И.-е. *daru-, откуда греч. δάργυ, арм. artasuk̑‘ (последнее, скорее, предполагает вариантную праформу *draru-, ср. аналогичное начало слова у нем. Träne 'слеза'), лат. lacrima < *dacrima, гот. tagr, др.-англ. tœhher, нем. Zähre, лит. āšarà, др.-инд. áśru, тохар. А ākär. Этимология большинством признана проблематичной, начиная с самой реконструкции, поскольку неясной остается отношение и.-е. *daru- и *aru-, к которому непосредственно восходит часть форм, ср. выше лит., др.-инд., тохар, (см. [61, с. 23]). Не является выходом из положения предполагаемое в [7, II, с. 816] диалектное чередование d : l : Ø, по сути дела - мнимое. Экспрессивность лексемы 'слеза' кажется очевидной, однако вопрос заключается в том, как эта экспрессивность выражается и можно ли описанные выше колебания начала слова *d : Ø приписывать именно экспрессивности. Предпринимались всевозможные попытки объяснить появление и исчезновение d- через контаминации разных слов, через префиксальный (и даже местоименный!) характер этого d-, но все такие попытки неубедительны. Неслучайны поэтому поиски здесь первоначального сложения, но суждения и на этот счет крайне противоречивы, а решения

 

271

 

 

искусственны, например *dr-aru- от *dr- 'боль, скорбь' (и т.д., в целом очень невероятно, см. [62]).

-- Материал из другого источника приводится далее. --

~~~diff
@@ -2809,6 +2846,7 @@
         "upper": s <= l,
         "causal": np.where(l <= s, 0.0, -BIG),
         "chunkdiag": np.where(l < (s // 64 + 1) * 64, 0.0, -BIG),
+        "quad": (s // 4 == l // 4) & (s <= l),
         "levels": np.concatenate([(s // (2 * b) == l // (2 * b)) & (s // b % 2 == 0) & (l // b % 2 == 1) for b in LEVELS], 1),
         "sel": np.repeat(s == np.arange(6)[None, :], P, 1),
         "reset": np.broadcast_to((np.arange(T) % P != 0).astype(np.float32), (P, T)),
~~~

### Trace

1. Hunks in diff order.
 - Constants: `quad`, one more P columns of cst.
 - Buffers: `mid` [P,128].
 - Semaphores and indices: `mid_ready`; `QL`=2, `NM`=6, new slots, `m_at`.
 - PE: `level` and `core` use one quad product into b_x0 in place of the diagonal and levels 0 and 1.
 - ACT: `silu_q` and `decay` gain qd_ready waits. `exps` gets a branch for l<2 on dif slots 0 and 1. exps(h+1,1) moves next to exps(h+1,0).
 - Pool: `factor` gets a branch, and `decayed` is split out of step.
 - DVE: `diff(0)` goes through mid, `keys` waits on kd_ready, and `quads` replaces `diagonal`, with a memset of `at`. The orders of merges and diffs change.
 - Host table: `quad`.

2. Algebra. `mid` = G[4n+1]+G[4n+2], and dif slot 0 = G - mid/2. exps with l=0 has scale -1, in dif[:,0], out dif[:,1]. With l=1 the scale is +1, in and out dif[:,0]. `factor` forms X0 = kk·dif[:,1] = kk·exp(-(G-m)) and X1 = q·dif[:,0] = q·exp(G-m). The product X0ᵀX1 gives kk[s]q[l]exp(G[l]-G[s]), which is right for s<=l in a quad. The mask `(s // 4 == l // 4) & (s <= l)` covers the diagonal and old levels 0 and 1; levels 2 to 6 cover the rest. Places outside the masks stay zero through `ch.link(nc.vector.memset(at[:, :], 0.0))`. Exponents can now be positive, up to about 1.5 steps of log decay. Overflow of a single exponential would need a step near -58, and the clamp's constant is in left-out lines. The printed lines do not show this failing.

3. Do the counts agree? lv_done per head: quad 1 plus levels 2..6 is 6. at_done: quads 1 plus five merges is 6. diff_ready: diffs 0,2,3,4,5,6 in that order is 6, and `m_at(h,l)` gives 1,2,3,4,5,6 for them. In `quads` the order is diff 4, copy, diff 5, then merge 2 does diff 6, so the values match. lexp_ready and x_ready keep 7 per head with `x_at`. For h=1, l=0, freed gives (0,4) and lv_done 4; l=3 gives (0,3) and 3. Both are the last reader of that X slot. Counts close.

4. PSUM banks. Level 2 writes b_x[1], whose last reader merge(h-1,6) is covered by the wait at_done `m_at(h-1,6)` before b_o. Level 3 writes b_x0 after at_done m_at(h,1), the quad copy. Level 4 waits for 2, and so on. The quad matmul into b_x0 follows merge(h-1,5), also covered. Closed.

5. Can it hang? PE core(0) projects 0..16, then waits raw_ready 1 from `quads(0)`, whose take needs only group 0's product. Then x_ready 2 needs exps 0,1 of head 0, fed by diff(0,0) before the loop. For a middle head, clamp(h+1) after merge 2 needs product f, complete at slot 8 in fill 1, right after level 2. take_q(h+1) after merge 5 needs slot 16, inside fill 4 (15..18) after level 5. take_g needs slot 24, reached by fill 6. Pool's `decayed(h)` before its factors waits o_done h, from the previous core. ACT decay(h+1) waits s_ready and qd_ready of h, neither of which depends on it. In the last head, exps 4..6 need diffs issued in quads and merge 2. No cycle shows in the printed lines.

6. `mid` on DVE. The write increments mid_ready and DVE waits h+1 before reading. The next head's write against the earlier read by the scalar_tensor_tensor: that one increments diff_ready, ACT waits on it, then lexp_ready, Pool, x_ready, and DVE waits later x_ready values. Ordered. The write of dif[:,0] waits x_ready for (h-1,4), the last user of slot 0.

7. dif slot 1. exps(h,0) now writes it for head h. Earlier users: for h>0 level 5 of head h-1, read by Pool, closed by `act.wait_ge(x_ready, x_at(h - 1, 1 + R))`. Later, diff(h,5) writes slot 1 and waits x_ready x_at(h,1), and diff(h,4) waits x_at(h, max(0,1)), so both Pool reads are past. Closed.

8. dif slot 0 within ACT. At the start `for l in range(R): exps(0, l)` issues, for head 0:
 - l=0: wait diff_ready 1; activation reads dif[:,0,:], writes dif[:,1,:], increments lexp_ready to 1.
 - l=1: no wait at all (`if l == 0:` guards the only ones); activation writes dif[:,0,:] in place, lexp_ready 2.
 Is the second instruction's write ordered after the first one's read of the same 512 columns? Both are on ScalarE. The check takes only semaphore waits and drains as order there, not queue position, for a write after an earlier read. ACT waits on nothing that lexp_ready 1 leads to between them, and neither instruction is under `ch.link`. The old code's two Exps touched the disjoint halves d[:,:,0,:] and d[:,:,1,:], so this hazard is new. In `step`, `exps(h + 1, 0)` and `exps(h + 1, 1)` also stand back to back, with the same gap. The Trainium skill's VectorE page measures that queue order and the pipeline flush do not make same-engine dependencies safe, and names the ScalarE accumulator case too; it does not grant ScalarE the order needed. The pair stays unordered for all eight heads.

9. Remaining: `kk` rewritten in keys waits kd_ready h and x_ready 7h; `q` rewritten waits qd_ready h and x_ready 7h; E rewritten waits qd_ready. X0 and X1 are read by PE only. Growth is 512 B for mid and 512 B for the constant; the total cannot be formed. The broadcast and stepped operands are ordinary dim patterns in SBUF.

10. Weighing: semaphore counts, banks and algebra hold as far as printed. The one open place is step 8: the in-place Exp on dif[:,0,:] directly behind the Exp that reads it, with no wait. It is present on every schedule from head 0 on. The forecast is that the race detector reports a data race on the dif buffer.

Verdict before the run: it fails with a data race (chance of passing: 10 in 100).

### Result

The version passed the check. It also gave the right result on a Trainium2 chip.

И это - при том, что верное направление двуосновной реконструкции уже практически было найдено, ср. мысль Сэпира о наличии в и.-е. *daru- 'слеза' первоначального сложения *ed/-dr-aru 'вода едкая, острая, горькая', ср. близко Георгиев: *ud aru 'scharfes (bitteres) Wasser' [63]. Но утрата начального u- здесь показалась критикам невероятной ввиду своей "нерегулярности" [64, с. 298; 62, с. 14: "une forme *d > *dr- d'i.-e. *edōr, etc. ne peut être admise"]. Но корректно ли вообще в таких случаях выдвигать требование "регулярности?" Короче, подобные требования здесь неуместны, хотя имеется по крайней мере еще один пример такой же редукции индоевропейского корня со значением 'вода': греч. δρόσος 'роса' из первоначального *ud-ros (или *ud-ros?). Слово считают темным по происхождению [65, 1, с. 420; 66, 1-2, с. 298-299], но связь его с и.-е. *ros- 'роса, влага' трудно отрицать. 'Водяная роса' - вполне реальное древнее чтение, и наше знание хотя бы о медвяной росе убеждает, что здесь не было банальной тавтологии.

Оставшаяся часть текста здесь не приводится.